At Independent Headquarters, then, that autumn, political meetings were held, in which local affairs—the street-car situation especially and the relation it bore to the machines of political parties—were discussed. Because of those changes the legislature was always making in the government of cities, three councilman at large were to be elected. This was in the year 1904, in the midst of a national campaign. Roosevelt was running for president for his second—or his first term, depending on the point of view—and three of those men who had voted for that street railway ordinance, and were ready to vote to pass it over the mayor’s veto, were candidates on the Republican ticket for councilmen at large.
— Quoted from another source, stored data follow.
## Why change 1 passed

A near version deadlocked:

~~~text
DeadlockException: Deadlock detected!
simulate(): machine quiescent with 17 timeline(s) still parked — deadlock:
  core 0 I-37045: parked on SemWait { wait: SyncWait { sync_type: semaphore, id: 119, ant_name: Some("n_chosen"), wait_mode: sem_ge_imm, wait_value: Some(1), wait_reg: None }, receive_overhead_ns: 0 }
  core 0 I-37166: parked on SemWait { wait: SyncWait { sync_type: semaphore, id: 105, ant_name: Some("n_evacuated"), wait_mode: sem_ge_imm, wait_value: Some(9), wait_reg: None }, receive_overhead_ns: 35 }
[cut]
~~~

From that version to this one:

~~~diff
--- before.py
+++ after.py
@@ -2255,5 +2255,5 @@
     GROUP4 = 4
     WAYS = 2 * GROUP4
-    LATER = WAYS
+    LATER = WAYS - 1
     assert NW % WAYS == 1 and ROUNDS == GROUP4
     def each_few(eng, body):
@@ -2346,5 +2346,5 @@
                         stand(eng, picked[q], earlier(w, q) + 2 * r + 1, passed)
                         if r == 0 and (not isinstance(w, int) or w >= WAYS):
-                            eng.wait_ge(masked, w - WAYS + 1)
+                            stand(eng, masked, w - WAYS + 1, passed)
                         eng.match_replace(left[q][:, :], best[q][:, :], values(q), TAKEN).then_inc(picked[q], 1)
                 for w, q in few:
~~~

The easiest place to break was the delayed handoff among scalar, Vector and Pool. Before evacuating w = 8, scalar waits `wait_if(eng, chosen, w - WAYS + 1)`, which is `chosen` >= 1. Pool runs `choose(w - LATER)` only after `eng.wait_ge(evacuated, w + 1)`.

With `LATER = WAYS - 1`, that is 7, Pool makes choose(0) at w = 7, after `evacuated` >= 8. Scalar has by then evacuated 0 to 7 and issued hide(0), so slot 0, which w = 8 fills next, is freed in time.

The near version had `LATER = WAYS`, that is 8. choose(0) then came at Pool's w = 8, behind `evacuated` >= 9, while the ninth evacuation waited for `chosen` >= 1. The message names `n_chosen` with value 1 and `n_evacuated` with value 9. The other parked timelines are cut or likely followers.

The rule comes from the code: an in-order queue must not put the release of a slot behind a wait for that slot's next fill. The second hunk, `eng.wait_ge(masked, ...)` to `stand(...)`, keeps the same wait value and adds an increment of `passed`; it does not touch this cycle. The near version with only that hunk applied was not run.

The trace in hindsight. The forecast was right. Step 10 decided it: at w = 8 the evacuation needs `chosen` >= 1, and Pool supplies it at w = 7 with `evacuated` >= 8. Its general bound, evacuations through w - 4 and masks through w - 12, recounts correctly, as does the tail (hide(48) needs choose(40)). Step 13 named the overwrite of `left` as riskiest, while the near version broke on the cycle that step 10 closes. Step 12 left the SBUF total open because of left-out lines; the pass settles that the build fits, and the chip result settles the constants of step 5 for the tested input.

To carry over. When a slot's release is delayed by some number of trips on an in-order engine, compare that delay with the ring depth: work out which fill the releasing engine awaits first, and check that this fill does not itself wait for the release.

The Independents who had marched with Johnson Thurston determined to nominate a city ticket, and they honored me by offering me the place at the head of that ticket as their candidate for councilman at large. I was writing another novel just then and battling as usual against interruptions, and so I begged off; it was not the campaign I feared, but, as I told them, the fear that I should be elected. We nominated a ticket, and went into the campaign, speaking every night, and in November, though Roosevelt carried the city by fifteen thousand, our candidates for councilmen at large were elected. Clearly, then, the non-partizan movement had not wholly died with Golden Rule Jones; his soul, like the soul of John Brown, was marching on, and still somehow led by him, and inspired by his spirit, there had sprung forth, like Greek soldiers from the dragon’s teeth, in Toledo a democratic municipal movement. First of all the cities in America, she had taken the initial step in freeing herself, the step all cities in America must take if they would free themselves from their masters—that of non-partizan municipal elections.